:: What needs to be done ::
Could you write out each entry exactly as it reads?

:: Supplied information ::
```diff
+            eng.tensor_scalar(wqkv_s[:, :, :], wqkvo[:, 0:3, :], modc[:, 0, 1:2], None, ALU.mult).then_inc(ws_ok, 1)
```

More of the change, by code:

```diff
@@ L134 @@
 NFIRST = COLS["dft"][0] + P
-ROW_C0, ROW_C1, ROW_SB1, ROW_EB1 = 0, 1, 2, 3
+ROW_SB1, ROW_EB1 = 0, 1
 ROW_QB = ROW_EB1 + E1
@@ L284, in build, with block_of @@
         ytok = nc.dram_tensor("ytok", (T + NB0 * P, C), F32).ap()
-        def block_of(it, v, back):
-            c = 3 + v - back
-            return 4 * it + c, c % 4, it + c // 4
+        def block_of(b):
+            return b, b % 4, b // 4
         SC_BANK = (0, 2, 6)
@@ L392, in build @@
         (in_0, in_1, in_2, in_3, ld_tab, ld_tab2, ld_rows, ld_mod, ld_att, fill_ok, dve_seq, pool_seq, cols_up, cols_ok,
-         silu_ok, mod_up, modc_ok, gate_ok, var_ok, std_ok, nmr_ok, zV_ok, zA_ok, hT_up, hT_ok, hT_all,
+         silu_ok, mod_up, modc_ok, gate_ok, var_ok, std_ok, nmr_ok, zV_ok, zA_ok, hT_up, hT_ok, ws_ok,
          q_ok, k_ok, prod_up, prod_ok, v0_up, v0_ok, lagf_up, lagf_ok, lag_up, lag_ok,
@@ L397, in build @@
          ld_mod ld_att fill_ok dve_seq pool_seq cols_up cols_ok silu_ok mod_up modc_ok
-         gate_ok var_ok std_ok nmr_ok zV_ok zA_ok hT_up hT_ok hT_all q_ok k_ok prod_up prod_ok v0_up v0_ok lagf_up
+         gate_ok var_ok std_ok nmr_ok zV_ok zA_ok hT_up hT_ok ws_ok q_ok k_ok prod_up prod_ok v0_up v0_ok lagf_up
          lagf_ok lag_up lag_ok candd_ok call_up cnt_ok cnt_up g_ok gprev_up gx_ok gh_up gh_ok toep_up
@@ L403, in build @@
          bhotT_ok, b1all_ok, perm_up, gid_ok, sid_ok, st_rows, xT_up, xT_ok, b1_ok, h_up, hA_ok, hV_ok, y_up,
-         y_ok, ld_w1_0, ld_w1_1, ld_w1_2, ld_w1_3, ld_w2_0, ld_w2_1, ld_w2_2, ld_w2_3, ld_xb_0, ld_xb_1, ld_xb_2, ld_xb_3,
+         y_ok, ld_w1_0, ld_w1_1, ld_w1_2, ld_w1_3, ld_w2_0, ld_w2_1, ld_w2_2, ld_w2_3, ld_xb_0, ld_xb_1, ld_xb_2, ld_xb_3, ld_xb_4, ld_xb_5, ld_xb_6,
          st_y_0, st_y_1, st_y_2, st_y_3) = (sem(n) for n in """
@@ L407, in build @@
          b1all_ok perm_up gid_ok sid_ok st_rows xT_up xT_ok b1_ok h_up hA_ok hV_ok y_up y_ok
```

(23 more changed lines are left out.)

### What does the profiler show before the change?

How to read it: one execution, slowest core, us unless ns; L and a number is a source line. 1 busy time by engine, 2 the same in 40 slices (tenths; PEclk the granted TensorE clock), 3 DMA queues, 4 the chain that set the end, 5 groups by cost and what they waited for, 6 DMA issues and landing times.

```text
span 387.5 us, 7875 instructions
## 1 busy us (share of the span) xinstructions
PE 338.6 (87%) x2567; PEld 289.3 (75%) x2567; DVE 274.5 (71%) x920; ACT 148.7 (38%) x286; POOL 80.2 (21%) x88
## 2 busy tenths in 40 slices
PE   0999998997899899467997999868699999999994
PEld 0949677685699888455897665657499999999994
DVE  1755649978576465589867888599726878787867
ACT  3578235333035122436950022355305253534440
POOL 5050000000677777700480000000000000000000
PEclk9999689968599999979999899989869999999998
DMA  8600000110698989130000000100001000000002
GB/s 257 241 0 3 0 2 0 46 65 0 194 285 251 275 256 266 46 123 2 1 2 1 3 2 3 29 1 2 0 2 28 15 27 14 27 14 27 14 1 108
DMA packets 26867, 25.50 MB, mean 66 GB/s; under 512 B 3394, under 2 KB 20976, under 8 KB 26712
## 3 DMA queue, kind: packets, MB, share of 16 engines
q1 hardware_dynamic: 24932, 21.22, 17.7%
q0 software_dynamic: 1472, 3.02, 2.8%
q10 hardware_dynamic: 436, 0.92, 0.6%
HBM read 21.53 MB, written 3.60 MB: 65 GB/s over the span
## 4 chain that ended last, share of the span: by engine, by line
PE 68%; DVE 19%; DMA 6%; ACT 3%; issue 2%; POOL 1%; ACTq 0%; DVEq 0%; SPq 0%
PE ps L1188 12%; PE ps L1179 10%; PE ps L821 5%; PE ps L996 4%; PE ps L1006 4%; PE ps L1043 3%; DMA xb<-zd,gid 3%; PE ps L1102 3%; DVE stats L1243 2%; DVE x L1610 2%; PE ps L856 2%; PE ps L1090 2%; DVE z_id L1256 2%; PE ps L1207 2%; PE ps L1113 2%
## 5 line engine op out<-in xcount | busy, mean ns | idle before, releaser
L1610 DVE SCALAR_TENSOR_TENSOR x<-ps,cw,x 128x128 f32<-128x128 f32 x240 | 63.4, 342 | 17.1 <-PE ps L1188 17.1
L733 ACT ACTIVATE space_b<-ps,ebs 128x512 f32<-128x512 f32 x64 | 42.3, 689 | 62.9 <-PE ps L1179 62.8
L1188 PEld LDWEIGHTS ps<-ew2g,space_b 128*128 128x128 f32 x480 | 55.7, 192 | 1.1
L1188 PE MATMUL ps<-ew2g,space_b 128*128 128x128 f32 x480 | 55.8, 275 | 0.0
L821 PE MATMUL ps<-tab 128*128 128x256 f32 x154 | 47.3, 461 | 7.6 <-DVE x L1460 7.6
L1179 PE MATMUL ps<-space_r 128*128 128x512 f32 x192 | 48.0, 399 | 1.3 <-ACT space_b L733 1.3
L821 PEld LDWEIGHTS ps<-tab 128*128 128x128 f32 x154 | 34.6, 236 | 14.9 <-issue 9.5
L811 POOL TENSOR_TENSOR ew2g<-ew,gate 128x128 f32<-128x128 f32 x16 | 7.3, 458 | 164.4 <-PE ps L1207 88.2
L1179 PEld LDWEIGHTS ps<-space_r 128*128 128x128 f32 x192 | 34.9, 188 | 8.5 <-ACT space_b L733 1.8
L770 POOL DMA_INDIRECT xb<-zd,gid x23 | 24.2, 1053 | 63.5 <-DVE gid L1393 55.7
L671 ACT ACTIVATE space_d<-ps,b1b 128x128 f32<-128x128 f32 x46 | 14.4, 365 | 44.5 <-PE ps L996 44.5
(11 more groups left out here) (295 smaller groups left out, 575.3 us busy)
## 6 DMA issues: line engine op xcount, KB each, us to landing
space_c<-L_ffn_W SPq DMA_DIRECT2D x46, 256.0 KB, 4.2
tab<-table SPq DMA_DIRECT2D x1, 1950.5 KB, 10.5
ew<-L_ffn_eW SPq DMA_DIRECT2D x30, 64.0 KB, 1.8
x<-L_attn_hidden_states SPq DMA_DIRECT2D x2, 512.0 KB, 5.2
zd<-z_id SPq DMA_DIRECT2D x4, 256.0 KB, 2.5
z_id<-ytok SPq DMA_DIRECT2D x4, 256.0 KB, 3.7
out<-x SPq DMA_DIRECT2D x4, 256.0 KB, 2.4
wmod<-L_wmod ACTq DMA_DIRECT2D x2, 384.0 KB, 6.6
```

:: Response ::
```diff
+            eng.tensor_scalar(wqkv_s[:, :, :], wqkvo[:, 0:3, :], modc[:, 0, 1:2], None, ALU.mult).then_inc(ws_ok, 1)
```

More of the change, by code:

```diff
@@ L134 @@
 NFIRST = COLS["dft"][0] + P
-ROW_C0, ROW_C1, ROW_SB1, ROW_EB1 = 0, 1, 2, 3
+ROW_SB1, ROW_EB1 = 0, 1
 ROW_QB = ROW_EB1 + E1
@@ L284, in build, with block_of @@
         ytok = nc.dram_tensor("ytok", (T + NB0 * P, C), F32).ap()
-        def block_of(it, v, back):
-            c = 3 + v - back
-            return 4 * it + c, c % 4, it + c // 4
+        def block_of(b):
+            return b, b % 4, b // 4
         SC_BANK = (0, 2, 6)
@@ L392, in build @@
         (in_0, in_1, in_2, in_3, ld_tab, ld_tab2, ld_rows, ld_mod, ld_att, fill_ok, dve_seq, pool_seq, cols_up, cols_ok,
-         silu_ok, mod_up, modc_ok, gate_ok, var_ok, std_ok, nmr_ok, zV_ok, zA_ok, hT_up, hT_ok, hT_all,
+         silu_ok, mod_up, modc_ok, gate_ok, var_ok, std_ok, nmr_ok, zV_ok, zA_ok, hT_up, hT_ok, ws_ok,
          q_ok, k_ok, prod_up, prod_ok, v0_up, v0_ok, lagf_up, lagf_ok, lag_up, lag_ok,
@@ L397, in build @@
          ld_mod ld_att fill_ok dve_seq pool_seq cols_up cols_ok silu_ok mod_up modc_ok
-         gate_ok var_ok std_ok nmr_ok zV_ok zA_ok hT_up hT_ok hT_all q_ok k_ok prod_up prod_ok v0_up v0_ok lagf_up
+         gate_ok var_ok std_ok nmr_ok zV_ok zA_ok hT_up hT_ok ws_ok q_ok k_ok prod_up prod_ok v0_up v0_ok lagf_up
          lagf_ok lag_up lag_ok candd_ok call_up cnt_ok cnt_up g_ok gprev_up gx_ok gh_up gh_ok toep_up
@@ L403, in build @@
          bhotT_ok, b1all_ok, perm_up, gid_ok, sid_ok, st_rows, xT_up, xT_ok, b1_ok, h_up, hA_ok, hV_ok, y_up,
-         y_ok, ld_w1_0, ld_w1_1, ld_w1_2, ld_w1_3, ld_w2_0, ld_w2_1, ld_w2_2, ld_w2_3, ld_xb_0, ld_xb_1, ld_xb_2, ld_xb_3,
+         y_ok, ld_w1_0, ld_w1_1, ld_w1_2, ld_w1_3, ld_w2_0, ld_w2_1, ld_w2_2, ld_w2_3, ld_xb_0, ld_xb_1, ld_xb_2, ld_xb_3, ld_xb_4, ld_xb_5, ld_xb_6,
          st_y_0, st_y_1, st_y_2, st_y_3) = (sem(n) for n in """
@@ L407, in build @@
          b1all_ok perm_up gid_ok sid_ok st_rows xT_up xT_ok b1_ok h_up hA_ok hV_ok y_up y_ok
```

(23 more changed lines are left out.)

### What does the profiler show before the change?

How to read it: one execution, slowest core, us unless ns; L and a number is a source line. 1 busy time by engine, 2 the same in 40 slices (tenths; PEclk the granted TensorE clock), 3 DMA queues, 4 the chain that set the end, 5 groups by cost and what they waited for, 6 DMA issues and landing times.

```text
span 387.5 us, 7875 instructions
## 1 busy us (share of the span) xinstructions
PE 338.6 (87%) x2567; PEld 289.3 (75%) x2567; DVE 274.5 (71%) x920; ACT 148.7 (38%) x286; POOL 80.2 (21%) x88
## 2 busy tenths in 40 slices
PE   0999998997899899467997999868699999999994
PEld 0949677685699888455897665657499999999994
DVE  1755649978576465589867888599726878787867
ACT  3578235333035122436950022355305253534440
POOL 5050000000677777700480000000000000000000
PEclk9999689968599999979999899989869999999998
DMA  8600000110698989130000000100001000000002
GB/s 257 241 0 3 0 2 0 46 65 0 194 285 251 275 256 266 46 123 2 1 2 1 3 2 3 29 1 2 0 2 28 15 27 14 27 14 27 14 1 108
DMA packets 26867, 25.50 MB, mean 66 GB/s; under 512 B 3394, under 2 KB 20976, under 8 KB 26712
## 3 DMA queue, kind: packets, MB, share of 16 engines
q1 hardware_dynamic: 24932, 21.22, 17.7%
q0 software_dynamic: 1472, 3.02, 2.8%
q10 hardware_dynamic: 436, 0.92, 0.6%
HBM read 21.53 MB, written 3.60 MB: 65 GB/s over the span
## 4 chain that ended last, share of the span: by engine, by line
PE 68%; DVE 19%; DMA 6%; ACT 3%; issue 2%; POOL 1%; ACTq 0%; DVEq 0%; SPq 0%
PE ps L1188 12%; PE ps L1179 10%; PE ps L821 5%; PE ps L996 4%; PE ps L1006 4%; PE ps L1043 3%; DMA xb<-zd,gid 3%; PE ps L1102 3%; DVE stats L1243 2%; DVE x L1610 2%; PE ps L856 2%; PE ps L1090 2%; DVE z_id L1256 2%; PE ps L1207 2%; PE ps L1113 2%
## 5 line engine op out<-in xcount | busy, mean ns | idle before, releaser
L1610 DVE SCALAR_TENSOR_TENSOR x<-ps,cw,x 128x128 f32<-128x128 f32 x240 | 63.4, 342 | 17.1 <-PE ps L1188 17.1
L733 ACT ACTIVATE space_b<-ps,ebs 128x512 f32<-128x512 f32 x64 | 42.3, 689 | 62.9 <-PE ps L1179 62.8
L1188 PEld LDWEIGHTS ps<-ew2g,space_b 128*128 128x128 f32 x480 | 55.7, 192 | 1.1
L1188 PE MATMUL ps<-ew2g,space_b 128*128 128x128 f32 x480 | 55.8, 275 | 0.0
L821 PE MATMUL ps<-tab 128*128 128x256 f32 x154 | 47.3, 461 | 7.6 <-DVE x L1460 7.6
L1179 PE MATMUL ps<-space_r 128*128 128x512 f32 x192 | 48.0, 399 | 1.3 <-ACT space_b L733 1.3
L821 PEld LDWEIGHTS ps<-tab 128*128 128x128 f32 x154 | 34.6, 236 | 14.9 <-issue 9.5
L811 POOL TENSOR_TENSOR ew2g<-ew,gate 128x128 f32<-128x128 f32 x16 | 7.3, 458 | 164.4 <-PE ps L1207 88.2
L1179 PEld LDWEIGHTS ps<-space_r 128*128 128x128 f32 x192 | 34.9, 188 | 8.5 <-ACT space_b L733 1.8
L770 POOL DMA_INDIRECT xb<-zd,gid x23 | 24.2, 1053 | 63.5 <-DVE gid L1393 55.7
L671 ACT ACTIVATE space_d<-ps,b1b 128x128 f32<-128x128 f32 x46 | 14.4, 365 | 44.5 <-PE ps L996 44.5
(11 more groups left out here) (295 smaller groups left out, 575.3 us busy)
## 6 DMA issues: line engine op xcount, KB each, us to landing
space_c<-L_ffn_W SPq DMA_DIRECT2D x46, 256.0 KB, 4.2
tab<-table SPq DMA_DIRECT2D x1, 1950.5 KB, 10.5
ew<-L_ffn_eW SPq DMA_DIRECT2D x30, 64.0 KB, 1.8
x<-L_attn_hidden_states SPq DMA_DIRECT2D x2, 512.0 KB, 5.2
zd<-z_id SPq DMA_DIRECT2D x4, 256.0 KB, 2.5
z_id<-ytok SPq DMA_DIRECT2D x4, 256.0 KB, 3.7
out<-x SPq DMA_DIRECT2D x4, 256.0 KB, 2.4
wmod<-L_wmod ACTq DMA_DIRECT2D x2, 384.0 KB, 6.6
```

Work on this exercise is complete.